Hermes Impact Opportunities Equity fund says it considers the United Nations’ Sustainable Development Goals when making its investments and maintains that such long-term opportunities “transcend the cycle, thereby reducing cyclical volatility”.
ESG criteria are becoming increasingly influential partly because more and more of us want to know that at least some of the money we invest is going to help make a positive difference to the world. Or at least won’t be supporting companies that don’t match up to the ESG message.

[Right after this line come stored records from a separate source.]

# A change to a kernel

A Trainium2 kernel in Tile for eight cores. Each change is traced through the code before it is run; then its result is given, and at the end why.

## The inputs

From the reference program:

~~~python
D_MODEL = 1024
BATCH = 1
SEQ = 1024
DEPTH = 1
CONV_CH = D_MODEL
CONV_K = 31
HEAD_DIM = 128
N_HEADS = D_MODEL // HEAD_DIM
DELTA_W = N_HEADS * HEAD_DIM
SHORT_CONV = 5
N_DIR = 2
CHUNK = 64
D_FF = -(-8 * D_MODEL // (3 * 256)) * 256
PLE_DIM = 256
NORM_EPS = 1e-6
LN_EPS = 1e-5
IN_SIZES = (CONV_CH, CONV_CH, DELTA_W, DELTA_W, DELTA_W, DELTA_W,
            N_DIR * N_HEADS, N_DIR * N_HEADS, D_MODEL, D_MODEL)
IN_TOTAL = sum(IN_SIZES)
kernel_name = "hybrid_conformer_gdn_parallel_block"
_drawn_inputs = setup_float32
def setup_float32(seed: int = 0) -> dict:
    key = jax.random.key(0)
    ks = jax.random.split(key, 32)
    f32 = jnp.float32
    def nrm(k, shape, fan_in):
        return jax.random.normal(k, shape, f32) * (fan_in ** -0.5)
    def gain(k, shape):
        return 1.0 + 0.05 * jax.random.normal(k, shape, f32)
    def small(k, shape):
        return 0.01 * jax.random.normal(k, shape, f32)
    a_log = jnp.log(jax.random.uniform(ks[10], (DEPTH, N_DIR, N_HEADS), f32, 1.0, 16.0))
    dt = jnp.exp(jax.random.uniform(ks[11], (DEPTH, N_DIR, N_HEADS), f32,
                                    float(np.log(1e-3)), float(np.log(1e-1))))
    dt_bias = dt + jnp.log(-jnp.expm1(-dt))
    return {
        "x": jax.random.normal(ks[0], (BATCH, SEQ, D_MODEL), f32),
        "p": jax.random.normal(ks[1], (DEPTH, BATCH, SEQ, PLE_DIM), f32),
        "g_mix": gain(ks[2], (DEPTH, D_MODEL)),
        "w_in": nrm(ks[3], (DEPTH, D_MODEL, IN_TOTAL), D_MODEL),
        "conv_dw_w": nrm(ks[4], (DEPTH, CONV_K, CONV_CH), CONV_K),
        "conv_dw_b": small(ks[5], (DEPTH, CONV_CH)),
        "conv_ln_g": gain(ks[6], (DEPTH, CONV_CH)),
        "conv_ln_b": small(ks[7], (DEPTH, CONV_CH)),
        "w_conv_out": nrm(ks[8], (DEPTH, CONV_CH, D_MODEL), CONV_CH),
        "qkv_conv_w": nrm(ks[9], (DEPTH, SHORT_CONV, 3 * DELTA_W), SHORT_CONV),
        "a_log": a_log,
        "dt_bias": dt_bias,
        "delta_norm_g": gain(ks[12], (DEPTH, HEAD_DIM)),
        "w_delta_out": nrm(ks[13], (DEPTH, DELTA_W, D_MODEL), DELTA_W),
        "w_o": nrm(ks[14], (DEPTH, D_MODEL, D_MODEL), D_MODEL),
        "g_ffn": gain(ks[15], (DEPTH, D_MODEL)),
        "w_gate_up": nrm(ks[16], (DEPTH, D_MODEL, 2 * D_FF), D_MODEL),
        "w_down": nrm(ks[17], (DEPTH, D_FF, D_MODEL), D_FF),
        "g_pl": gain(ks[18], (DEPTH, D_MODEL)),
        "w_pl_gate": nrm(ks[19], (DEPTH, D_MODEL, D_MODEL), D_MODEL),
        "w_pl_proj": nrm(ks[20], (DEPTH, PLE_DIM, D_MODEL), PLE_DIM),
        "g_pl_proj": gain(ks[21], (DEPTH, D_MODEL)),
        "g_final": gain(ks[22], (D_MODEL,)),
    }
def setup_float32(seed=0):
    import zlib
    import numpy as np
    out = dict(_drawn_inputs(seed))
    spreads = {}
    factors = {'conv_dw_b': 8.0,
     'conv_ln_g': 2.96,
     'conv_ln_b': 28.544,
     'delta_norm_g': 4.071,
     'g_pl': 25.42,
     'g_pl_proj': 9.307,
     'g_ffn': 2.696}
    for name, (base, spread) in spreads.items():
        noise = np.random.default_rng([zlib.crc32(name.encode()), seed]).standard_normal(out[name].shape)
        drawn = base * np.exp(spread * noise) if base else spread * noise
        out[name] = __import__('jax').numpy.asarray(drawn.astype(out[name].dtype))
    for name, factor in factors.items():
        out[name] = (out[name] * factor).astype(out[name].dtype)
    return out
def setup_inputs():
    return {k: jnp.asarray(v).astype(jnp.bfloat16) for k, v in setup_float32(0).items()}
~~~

But those considering such investment should not expect some sort of magic wand.
“The cost of renewable energy is in significant decline and can now outcompete other forms of power generation in many areas of the globe without subsidies” says Dan Wells, a Partner at Foresight Group.
Speaking to Good Money Week, Craig Bonthron, of the Kames Sustainable Ethical Investment Fund, added: “Going green requires hard work and detailed analysis of the companies being invested in.”
Also, there are different approaches to investing responsibly. For example, some funds that promote themselves as having an ethical or ESG stance may still invest in companies with alleged poor practices, intent on using their shareholdings to pressure them into reform.
So what is driving all this?
It is a combination of factors – greater awareness of the effects of climate change, the vagaries of corporate behaviour, the fall-out from the 2008 financial crisis and an increasingly high ESG media profile.
Essentially, more and more individuals are taking the view that their voice can have an influence however small.
ESG investment exposure makes sense – no longer akin to a charity donation but standing on its own feet in terms of returns.